Mendoza Manuel, Contreras-Cristán Alberto, Gutiérrez-Peña Eduardo
Departamento de Estadística, Instituto Tecnológico Autónomo de México, Río Hondo 1, Ciudad de México 01080, Mexico.
Departamento de Probabilidad y Estadística, Instituto de Investigaciones en Matemáticas Aplicadas y en Sistemas, Universidad Nacional Autónoma de México, Apartado Postal 20-126, Ciudad de México 01000, Mexico.
Entropy (Basel). 2021 Mar 8;23(3):318. doi: 10.3390/e23030318.

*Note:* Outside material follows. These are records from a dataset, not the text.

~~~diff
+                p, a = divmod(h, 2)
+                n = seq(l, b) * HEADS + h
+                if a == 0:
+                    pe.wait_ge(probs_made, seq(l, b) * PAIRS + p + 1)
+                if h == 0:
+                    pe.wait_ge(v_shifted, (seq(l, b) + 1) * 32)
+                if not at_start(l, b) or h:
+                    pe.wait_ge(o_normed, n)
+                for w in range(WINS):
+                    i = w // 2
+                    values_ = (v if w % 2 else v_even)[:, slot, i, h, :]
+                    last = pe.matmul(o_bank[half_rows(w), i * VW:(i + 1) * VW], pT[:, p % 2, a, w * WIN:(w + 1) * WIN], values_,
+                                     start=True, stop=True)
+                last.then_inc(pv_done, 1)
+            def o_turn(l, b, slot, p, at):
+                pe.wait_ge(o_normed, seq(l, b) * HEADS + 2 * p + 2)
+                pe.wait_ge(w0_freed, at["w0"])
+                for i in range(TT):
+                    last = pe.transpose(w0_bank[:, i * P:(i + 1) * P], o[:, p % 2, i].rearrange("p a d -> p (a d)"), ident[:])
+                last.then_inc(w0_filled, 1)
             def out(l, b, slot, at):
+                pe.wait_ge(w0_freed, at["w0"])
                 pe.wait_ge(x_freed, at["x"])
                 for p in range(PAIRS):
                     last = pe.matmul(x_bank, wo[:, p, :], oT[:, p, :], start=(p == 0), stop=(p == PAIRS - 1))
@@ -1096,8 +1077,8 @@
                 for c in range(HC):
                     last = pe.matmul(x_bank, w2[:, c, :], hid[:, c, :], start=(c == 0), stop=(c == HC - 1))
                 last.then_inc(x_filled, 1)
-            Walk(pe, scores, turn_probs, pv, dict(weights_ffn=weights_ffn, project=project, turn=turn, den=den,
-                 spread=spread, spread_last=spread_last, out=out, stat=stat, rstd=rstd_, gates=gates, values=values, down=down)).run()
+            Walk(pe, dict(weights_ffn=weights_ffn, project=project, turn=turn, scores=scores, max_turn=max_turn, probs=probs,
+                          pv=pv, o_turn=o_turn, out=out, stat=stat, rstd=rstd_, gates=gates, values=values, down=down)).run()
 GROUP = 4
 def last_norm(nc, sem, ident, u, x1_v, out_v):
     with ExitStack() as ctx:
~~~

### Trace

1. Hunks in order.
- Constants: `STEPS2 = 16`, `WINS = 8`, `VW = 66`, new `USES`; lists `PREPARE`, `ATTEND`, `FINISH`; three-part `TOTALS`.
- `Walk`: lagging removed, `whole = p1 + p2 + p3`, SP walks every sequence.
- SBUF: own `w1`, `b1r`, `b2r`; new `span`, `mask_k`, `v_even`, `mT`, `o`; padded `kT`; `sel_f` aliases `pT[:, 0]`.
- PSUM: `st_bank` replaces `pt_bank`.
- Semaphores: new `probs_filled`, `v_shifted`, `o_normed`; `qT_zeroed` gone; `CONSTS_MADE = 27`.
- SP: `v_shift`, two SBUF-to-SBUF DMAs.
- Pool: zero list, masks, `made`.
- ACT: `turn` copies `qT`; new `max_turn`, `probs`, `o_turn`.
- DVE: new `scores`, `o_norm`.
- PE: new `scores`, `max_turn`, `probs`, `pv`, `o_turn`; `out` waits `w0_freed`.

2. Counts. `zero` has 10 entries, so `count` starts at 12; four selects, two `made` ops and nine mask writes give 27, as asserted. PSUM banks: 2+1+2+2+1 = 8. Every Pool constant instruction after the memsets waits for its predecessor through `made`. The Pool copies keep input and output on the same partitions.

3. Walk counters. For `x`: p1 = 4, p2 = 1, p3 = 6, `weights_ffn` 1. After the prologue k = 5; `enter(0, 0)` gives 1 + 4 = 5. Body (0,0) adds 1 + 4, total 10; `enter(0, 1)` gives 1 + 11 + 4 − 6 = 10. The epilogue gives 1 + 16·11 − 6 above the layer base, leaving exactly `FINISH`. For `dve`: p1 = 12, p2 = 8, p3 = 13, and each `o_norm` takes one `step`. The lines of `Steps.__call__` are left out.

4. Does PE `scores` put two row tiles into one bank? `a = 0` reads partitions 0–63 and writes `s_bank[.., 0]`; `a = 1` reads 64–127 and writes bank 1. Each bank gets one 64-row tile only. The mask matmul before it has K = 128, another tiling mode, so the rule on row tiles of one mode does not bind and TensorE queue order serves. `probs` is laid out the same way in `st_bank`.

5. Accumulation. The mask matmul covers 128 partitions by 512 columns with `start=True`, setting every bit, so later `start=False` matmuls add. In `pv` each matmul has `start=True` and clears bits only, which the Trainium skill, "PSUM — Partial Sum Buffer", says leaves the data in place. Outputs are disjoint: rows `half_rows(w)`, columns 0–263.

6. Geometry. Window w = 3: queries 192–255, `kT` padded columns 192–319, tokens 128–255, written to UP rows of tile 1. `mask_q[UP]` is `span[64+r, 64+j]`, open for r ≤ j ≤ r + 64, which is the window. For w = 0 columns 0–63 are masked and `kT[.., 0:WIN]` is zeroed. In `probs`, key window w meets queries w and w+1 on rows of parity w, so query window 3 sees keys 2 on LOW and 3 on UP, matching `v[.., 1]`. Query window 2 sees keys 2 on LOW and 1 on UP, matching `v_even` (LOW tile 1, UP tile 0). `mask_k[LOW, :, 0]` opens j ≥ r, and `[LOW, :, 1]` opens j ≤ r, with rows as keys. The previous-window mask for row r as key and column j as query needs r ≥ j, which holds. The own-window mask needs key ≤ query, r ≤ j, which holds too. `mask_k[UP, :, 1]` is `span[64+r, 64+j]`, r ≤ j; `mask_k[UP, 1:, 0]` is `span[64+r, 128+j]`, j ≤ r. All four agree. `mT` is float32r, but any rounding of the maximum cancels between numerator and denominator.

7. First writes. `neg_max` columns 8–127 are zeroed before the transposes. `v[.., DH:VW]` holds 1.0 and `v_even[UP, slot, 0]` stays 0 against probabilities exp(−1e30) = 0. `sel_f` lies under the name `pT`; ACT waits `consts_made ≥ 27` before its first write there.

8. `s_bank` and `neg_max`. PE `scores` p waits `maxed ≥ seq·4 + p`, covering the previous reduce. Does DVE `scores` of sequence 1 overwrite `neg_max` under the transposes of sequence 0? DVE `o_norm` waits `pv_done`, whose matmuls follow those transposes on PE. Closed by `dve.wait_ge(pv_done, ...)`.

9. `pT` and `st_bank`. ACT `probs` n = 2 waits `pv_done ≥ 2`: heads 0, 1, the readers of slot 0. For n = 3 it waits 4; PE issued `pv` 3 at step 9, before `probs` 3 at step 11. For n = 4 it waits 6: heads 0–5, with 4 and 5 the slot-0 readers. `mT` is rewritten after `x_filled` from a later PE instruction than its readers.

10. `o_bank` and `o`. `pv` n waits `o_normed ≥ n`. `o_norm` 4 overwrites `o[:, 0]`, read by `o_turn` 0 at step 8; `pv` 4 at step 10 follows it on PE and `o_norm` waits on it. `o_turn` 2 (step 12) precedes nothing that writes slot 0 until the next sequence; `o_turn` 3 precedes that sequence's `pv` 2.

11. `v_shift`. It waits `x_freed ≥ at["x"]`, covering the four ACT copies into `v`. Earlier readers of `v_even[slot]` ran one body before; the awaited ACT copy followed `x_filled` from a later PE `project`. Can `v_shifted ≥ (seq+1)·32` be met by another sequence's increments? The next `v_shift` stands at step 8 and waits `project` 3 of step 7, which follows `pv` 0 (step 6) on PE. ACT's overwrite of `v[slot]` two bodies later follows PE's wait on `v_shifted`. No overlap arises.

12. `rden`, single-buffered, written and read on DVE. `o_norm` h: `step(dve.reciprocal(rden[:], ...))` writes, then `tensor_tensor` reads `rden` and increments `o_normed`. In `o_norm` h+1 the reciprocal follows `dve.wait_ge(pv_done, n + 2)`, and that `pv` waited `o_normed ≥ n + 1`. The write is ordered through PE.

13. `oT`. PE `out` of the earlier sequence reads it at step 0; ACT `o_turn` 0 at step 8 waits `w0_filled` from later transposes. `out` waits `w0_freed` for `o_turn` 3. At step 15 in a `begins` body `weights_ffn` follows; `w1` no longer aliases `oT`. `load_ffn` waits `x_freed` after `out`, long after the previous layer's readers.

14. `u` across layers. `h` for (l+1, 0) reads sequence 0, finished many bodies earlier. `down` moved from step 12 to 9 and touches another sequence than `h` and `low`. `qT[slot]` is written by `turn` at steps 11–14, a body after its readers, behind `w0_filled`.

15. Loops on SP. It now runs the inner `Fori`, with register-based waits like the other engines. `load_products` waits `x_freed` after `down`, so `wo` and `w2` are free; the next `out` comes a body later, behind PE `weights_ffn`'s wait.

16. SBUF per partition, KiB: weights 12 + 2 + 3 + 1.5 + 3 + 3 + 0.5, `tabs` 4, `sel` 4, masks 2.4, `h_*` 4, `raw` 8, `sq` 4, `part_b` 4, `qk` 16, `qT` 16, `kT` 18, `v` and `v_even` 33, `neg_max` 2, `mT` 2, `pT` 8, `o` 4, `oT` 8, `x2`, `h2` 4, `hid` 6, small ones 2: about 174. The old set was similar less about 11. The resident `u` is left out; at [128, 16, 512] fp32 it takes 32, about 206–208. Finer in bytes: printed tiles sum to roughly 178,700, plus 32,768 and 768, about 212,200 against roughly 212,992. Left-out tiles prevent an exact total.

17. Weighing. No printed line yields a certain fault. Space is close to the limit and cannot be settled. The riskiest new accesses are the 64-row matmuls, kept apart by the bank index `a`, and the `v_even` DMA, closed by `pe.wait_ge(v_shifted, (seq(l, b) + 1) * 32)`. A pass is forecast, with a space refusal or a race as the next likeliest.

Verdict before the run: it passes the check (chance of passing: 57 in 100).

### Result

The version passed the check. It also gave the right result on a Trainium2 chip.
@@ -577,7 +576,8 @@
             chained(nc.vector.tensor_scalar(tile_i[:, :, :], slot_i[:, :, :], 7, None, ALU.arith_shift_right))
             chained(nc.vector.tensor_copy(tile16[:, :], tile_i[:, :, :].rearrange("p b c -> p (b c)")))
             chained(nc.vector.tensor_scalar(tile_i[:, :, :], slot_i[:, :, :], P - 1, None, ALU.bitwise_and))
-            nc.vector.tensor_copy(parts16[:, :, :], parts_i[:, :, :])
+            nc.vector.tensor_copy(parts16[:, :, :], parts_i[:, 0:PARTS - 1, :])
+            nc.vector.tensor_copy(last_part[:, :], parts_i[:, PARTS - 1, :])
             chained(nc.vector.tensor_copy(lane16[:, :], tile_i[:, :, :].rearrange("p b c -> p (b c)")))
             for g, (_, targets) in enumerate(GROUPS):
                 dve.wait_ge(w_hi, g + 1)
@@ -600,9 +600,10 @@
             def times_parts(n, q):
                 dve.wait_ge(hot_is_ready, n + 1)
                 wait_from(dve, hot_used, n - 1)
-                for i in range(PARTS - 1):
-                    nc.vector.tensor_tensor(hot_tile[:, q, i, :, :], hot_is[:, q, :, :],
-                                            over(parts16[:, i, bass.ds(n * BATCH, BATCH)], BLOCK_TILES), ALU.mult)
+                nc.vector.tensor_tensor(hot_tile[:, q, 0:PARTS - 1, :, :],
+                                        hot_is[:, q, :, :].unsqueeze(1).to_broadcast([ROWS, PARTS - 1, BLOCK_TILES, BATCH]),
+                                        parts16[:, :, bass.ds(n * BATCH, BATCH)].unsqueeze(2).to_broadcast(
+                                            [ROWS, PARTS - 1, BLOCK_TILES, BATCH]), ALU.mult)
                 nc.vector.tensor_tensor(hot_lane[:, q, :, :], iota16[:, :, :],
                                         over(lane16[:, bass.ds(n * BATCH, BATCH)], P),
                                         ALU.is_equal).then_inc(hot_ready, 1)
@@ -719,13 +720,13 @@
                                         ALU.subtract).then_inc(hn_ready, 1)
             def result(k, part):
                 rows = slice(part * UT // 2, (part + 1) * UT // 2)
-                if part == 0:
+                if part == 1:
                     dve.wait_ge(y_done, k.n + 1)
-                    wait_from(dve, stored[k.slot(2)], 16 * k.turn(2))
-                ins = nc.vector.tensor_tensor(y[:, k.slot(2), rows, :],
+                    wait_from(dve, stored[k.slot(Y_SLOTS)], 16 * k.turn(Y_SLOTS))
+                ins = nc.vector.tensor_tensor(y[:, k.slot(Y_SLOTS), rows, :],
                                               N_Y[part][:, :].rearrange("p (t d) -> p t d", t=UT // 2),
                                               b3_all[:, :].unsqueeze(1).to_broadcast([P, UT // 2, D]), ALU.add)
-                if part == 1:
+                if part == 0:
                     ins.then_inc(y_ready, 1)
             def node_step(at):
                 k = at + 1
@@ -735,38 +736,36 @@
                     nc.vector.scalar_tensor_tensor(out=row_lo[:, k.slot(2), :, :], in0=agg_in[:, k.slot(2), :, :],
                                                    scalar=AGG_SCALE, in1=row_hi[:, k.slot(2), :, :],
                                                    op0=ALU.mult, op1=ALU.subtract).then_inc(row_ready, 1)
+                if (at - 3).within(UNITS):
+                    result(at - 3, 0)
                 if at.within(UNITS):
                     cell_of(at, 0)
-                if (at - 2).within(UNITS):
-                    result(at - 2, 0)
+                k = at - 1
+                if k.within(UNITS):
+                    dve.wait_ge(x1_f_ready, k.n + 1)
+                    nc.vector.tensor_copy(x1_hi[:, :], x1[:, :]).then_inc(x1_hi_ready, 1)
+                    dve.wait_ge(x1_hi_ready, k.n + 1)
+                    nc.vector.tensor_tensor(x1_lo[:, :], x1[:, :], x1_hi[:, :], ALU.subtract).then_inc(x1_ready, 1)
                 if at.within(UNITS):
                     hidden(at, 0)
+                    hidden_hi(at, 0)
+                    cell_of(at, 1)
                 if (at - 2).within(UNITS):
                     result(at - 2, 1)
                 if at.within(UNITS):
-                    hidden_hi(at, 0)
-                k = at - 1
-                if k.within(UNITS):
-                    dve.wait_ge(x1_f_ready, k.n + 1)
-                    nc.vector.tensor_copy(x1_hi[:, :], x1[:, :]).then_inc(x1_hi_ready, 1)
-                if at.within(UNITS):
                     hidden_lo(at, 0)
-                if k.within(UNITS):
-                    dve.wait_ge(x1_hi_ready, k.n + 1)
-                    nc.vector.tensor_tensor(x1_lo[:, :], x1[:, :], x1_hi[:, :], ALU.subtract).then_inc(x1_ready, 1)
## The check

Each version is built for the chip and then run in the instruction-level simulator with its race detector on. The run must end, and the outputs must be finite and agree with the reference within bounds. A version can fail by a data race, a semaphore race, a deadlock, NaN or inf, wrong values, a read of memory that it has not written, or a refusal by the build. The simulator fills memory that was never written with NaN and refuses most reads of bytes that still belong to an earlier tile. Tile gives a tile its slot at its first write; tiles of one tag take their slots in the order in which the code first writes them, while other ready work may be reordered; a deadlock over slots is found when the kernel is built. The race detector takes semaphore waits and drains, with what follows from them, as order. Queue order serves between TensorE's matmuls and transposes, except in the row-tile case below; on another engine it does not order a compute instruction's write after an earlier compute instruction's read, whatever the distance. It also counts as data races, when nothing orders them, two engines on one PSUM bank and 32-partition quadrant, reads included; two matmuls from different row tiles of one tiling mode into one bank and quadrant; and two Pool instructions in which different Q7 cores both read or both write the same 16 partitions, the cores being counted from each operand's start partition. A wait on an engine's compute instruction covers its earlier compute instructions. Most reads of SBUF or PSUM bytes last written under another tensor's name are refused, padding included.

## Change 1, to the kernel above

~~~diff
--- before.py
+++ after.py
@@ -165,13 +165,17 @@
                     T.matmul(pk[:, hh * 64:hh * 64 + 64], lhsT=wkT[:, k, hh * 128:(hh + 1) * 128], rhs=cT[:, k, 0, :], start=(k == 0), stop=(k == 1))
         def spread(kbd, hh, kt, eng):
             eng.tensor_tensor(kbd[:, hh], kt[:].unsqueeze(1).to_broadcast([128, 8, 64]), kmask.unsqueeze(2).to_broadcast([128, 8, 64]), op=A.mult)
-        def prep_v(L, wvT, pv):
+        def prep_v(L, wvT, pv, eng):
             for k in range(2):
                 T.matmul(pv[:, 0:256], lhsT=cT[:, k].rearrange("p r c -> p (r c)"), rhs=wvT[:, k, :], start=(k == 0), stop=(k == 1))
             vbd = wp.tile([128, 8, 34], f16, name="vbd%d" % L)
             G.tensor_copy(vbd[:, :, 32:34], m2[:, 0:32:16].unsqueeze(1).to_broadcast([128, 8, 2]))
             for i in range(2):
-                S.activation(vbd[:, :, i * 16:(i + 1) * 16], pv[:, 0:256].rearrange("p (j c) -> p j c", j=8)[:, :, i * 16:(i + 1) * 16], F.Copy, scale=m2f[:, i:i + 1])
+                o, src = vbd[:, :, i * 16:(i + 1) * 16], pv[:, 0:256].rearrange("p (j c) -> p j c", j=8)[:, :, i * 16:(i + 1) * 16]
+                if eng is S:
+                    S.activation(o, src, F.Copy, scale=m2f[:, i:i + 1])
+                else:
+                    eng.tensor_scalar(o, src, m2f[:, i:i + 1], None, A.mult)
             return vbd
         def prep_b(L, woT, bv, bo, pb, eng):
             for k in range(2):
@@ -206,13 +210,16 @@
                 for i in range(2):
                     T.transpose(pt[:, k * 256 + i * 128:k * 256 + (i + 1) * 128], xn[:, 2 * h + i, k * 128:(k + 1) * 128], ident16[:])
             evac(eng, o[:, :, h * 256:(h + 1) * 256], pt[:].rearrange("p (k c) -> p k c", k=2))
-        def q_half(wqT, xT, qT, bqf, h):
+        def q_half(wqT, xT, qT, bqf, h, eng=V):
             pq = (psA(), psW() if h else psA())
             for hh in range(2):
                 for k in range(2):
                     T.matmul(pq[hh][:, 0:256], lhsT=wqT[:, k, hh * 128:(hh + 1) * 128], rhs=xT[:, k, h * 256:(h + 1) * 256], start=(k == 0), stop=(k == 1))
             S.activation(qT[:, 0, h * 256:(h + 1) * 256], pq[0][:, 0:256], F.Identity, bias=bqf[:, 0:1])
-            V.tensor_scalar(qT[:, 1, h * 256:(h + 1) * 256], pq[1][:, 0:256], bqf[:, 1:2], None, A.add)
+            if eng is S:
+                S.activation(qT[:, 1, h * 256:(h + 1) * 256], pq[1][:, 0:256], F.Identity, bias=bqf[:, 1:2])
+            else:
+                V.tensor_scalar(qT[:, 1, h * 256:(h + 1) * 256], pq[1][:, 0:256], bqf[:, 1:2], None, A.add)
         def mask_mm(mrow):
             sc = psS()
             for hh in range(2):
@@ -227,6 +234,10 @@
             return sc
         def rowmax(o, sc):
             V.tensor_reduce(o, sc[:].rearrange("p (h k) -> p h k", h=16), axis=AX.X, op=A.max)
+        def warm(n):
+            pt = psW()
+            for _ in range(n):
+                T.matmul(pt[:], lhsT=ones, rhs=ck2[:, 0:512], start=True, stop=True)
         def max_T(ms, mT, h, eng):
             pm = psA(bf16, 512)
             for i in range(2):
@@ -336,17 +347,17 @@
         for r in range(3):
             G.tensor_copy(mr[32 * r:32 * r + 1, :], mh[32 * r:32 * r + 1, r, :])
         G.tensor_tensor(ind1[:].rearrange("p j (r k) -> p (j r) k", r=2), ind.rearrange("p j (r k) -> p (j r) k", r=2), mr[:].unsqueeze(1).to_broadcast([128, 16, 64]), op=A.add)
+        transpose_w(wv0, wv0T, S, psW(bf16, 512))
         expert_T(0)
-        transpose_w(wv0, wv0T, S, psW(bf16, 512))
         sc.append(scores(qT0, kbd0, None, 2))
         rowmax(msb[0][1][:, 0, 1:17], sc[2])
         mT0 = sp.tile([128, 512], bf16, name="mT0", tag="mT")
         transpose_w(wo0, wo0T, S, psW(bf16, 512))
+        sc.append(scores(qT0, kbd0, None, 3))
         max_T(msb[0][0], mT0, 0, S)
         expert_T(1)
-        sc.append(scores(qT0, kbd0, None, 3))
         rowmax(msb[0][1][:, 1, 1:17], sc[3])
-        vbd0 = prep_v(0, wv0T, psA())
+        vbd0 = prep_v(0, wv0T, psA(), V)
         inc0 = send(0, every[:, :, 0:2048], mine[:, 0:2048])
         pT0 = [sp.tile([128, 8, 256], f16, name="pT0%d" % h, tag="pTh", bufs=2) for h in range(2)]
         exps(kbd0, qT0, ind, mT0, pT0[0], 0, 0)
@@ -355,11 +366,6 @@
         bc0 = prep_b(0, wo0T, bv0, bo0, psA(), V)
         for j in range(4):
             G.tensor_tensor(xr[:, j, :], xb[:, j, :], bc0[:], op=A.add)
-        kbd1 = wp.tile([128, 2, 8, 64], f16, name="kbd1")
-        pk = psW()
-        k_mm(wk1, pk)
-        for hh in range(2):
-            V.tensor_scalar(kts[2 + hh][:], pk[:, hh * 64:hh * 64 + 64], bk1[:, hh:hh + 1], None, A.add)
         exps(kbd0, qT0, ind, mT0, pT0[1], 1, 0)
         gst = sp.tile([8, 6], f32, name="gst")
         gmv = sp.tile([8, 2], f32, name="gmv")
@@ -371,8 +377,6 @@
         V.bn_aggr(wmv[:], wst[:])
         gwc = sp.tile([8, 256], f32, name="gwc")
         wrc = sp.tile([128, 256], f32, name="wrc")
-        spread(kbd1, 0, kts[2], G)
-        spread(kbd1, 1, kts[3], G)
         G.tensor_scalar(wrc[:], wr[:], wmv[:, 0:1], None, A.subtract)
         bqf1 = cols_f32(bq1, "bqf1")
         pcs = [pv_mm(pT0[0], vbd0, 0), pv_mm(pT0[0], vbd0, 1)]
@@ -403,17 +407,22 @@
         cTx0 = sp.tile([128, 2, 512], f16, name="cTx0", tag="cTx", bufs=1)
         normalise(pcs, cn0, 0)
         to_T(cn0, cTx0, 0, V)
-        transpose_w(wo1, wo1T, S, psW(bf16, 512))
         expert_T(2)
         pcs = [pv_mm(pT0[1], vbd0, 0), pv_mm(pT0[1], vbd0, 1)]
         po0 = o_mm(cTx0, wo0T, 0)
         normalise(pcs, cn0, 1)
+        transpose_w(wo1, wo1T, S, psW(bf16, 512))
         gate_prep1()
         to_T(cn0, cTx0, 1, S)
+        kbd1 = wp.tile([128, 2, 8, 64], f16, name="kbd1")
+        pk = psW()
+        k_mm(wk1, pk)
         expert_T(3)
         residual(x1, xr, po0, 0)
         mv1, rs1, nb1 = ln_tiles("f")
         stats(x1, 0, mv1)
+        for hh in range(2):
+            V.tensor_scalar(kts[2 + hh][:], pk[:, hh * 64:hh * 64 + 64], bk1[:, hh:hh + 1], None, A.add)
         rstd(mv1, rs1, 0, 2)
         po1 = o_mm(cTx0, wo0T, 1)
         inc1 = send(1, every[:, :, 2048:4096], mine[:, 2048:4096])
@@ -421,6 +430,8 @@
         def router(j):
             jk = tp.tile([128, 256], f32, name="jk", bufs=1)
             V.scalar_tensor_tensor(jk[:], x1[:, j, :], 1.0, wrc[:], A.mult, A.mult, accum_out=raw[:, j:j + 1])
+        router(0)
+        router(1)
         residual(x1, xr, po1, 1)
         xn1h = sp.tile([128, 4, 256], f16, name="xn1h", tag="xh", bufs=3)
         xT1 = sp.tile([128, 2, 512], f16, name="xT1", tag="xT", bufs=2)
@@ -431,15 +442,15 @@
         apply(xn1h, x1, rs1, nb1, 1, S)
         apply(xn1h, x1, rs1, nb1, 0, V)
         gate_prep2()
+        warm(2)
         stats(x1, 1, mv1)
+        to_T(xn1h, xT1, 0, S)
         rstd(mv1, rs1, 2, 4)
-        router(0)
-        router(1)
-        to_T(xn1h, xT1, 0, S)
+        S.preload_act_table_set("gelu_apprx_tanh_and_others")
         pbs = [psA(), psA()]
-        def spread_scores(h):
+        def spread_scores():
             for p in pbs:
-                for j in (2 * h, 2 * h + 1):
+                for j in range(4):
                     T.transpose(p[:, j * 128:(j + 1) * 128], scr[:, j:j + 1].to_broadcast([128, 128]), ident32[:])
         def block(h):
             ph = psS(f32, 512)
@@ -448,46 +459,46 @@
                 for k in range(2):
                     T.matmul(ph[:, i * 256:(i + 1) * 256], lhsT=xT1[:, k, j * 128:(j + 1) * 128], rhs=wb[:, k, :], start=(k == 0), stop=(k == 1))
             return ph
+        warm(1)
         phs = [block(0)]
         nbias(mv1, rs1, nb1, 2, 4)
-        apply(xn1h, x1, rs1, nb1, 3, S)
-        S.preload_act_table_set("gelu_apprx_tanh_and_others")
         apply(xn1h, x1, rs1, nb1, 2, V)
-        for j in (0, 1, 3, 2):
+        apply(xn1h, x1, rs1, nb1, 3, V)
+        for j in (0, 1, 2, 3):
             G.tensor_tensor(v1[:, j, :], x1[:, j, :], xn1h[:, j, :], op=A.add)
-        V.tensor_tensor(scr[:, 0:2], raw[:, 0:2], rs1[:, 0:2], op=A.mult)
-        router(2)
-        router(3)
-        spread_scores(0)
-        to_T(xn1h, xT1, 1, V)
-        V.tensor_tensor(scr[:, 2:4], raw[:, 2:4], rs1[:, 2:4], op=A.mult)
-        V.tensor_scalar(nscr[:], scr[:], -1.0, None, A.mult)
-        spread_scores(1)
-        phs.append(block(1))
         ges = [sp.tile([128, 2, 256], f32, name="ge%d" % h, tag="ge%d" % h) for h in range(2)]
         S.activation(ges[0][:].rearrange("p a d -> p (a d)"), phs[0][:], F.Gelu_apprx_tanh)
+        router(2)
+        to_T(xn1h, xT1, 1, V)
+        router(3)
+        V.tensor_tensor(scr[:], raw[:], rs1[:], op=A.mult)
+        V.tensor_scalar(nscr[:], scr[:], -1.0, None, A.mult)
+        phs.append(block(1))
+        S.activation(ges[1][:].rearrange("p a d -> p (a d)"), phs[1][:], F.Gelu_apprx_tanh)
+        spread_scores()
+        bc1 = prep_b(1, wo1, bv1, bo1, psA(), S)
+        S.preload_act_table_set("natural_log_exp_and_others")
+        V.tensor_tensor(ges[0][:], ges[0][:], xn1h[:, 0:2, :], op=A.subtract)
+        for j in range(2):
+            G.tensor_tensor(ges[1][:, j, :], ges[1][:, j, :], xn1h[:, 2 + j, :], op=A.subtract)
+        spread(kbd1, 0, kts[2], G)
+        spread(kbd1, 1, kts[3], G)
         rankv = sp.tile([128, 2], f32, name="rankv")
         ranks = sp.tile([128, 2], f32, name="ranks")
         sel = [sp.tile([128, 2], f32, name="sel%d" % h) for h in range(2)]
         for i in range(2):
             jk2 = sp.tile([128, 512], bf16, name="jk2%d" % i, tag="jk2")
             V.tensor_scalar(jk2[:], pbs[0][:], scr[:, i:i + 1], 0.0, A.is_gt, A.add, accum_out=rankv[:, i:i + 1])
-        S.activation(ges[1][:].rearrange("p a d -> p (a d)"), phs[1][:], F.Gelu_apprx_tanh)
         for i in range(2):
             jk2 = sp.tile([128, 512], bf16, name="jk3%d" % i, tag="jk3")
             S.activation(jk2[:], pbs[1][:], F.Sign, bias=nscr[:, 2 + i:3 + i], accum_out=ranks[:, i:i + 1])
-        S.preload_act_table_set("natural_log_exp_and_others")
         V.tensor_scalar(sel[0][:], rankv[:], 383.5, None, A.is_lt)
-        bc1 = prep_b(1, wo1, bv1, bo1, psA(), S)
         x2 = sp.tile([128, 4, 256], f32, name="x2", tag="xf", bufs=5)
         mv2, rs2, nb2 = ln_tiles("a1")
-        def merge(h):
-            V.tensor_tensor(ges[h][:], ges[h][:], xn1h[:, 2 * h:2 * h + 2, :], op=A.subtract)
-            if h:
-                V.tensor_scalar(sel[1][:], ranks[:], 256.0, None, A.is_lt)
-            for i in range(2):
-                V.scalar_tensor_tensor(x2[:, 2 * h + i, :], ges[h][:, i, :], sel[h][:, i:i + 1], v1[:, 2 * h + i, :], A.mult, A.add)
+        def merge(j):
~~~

Statistical methods to produce inferences based on samples from finite populations have been available for at least 70 years. Topics such as and have become part of the mainstream of the statistical methodology. A wide variety of sampling schemes as well as estimators are now part of the statistical folklore. On the other hand, while the Bayesian approach is now a well-established paradigm with implications in almost every field of the statistical arena, there does not seem to exist a conventional procedure-able to deal with both continuous and discrete variables-that can be used as a kind of default for Bayesian survey sampling, even in the simple random sampling case. In this paper, the Bayesian analysis of samples from finite populations is discussed, its relationship with the notion of superpopulation is reviewed, and a nonparametric approach is proposed. Our proposal can produce inferences for population quantiles and similar quantities of interest in the same way as for population means and totals. Moreover, it can provide results relatively quickly, which may prove crucial in certain contexts such as the analysis of quick counts in electoral settings.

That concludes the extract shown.